L'aire. Il avait entendu toutes sortes de rumeurs à son sujet, n'y croyait pas un instant. Bien qu'il eut été contraint de concevoir l'existence d'âmes en perdition, errantes, lorsqu'il se rendit compte que personne d'autre que les morts ne pouvaient le voir. La mémoire encore fraîche, mais ce n'était rien. Pas très important. Sa curiosité en revanche semblait être mise à rude épreuve, et il conclut de l'absence de souvenirs la concernant qu'il n'avait jamais mit les pieds ici. À raison sans doute, c'était bien trop sordide à son goût. Au goût de n'importe qui.
Il regardait ses pieds se balancer sans trop savoir quoi faire, releva la tête après avoir entendu quelque chose. La ruine de son bras vint chercher d'un coup d'épaule la ruine de sa joue, comme pour essuyer une larme qu'il n'y avait pas. Sauta de son assise et garda les jambes ancrées dans le sol. Le regard mauvais et l'instinct vif. Il ne voulait pas être vu. Il ne voulait pas être dérangé. Il aurait aimé avoir un instant à lui, retiré loin du monde, et la brûlure était son élément. Son foyer, et son aimée. Il l'embrassait à pleine bouche quand il n'y avait qu'elle, il la cherchait même sans la vouloir à ses côtés. La balançoire grinçait à ses côtés, à peine une brise contre le tissu de son haut, un grincement qui stria ses tympans et lui tira une moue contrariée. Un soupir.

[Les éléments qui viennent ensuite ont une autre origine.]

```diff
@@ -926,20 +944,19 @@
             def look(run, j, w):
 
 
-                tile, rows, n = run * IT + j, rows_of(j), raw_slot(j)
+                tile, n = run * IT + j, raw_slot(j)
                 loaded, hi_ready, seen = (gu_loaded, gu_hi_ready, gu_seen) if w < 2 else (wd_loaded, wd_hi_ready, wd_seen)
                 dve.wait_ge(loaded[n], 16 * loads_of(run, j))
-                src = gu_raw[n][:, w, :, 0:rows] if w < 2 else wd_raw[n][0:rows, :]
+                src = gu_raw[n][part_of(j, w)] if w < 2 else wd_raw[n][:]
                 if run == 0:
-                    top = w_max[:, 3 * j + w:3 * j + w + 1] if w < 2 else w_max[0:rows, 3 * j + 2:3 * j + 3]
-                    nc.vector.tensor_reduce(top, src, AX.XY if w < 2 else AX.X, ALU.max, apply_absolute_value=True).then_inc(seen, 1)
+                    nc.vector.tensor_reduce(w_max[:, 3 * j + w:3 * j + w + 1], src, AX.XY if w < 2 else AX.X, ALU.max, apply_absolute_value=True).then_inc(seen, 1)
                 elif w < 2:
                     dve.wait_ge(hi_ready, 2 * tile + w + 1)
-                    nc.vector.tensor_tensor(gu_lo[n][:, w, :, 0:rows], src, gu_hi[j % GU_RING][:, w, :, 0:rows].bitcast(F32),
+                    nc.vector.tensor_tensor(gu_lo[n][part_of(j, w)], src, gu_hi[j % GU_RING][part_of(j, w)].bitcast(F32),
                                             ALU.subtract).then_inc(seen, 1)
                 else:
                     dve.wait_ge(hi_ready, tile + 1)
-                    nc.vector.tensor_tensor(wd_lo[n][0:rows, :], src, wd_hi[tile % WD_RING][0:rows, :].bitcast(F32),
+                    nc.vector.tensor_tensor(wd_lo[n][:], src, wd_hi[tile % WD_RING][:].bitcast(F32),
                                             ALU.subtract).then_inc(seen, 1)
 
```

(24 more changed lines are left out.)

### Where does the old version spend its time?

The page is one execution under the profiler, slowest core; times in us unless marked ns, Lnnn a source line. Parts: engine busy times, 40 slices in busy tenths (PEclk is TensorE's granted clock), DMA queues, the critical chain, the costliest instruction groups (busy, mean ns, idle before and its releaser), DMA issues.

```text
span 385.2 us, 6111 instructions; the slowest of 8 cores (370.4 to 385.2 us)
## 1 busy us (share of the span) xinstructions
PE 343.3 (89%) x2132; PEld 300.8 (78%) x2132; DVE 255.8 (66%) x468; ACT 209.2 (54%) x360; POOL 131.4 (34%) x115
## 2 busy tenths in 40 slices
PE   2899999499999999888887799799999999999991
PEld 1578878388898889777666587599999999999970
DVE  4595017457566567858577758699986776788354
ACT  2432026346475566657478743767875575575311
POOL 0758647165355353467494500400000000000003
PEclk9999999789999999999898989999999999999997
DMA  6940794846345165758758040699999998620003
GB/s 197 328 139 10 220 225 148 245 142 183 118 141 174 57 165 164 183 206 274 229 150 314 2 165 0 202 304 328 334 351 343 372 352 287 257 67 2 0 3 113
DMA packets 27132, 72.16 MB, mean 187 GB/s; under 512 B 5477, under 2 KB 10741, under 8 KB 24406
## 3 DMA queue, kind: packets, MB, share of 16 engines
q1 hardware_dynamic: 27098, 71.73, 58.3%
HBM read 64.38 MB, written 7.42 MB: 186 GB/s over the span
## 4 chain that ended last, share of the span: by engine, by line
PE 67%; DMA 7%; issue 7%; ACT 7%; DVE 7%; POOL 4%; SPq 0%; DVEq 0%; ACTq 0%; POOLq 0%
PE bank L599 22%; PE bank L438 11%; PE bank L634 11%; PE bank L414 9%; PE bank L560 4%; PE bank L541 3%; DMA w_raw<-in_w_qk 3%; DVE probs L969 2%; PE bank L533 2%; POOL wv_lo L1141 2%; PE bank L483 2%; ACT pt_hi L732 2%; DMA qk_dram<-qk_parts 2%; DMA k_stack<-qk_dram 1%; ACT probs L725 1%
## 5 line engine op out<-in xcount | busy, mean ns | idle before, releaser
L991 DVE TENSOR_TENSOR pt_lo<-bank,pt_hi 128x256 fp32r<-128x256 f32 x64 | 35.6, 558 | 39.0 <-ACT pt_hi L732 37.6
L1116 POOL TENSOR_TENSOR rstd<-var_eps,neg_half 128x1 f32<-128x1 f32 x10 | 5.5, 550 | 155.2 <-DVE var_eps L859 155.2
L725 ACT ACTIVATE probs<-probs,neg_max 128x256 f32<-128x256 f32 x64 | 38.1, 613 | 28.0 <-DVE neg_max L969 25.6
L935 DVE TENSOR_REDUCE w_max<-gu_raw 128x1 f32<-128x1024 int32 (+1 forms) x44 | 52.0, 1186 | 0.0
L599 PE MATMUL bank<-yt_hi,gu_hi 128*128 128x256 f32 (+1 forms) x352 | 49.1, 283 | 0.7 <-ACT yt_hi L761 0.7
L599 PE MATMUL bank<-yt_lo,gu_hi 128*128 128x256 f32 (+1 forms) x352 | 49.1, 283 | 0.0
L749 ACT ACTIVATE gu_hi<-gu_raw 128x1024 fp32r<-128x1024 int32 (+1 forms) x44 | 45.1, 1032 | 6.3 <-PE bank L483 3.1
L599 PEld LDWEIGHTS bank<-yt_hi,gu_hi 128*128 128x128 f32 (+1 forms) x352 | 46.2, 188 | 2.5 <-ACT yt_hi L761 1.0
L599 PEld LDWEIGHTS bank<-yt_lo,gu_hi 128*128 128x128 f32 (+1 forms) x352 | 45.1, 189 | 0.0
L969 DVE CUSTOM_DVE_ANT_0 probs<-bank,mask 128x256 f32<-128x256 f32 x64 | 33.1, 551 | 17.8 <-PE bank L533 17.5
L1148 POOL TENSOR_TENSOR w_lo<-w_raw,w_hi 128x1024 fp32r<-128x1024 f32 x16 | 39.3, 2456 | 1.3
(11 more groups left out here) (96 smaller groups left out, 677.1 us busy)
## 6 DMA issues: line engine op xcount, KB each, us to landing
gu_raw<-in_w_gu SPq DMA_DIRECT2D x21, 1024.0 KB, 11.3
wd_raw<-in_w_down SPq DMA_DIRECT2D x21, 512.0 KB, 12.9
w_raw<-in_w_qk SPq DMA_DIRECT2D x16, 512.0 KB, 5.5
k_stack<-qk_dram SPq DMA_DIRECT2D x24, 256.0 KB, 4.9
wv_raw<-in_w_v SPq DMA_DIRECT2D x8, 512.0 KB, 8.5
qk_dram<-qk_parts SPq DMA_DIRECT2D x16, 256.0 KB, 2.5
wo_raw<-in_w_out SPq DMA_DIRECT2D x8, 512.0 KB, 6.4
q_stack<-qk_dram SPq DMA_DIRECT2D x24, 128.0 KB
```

Puis il eut envie d'aller la pousser alors qu'elle était vide, ce qu'il fit. Enroula la chaîne autour de ses doigts, l'aida à peine, la vit onduler lourdement. L'accompagna sans rechigner, perdu dans ses pensées. Son gémissement plaintif devenu gazouillement guilleret à ses oreilles, et un sourire s'échappa sans trop qu'il sache pourquoi. Comme ça. À nouveau du bruit, et il eut la certitude de ne pas être seul, à son grand regret. Rictus disparu, effacé, et yeux ternes. Il faisait froid, il n'avait pas de veste, et il n'était pas seul. Sans rien arrêter de son occupation, il sentit la fraîcheur de la chaîne autour de sa main, laissa ses yeux glisser vers le tourniquet. Personne.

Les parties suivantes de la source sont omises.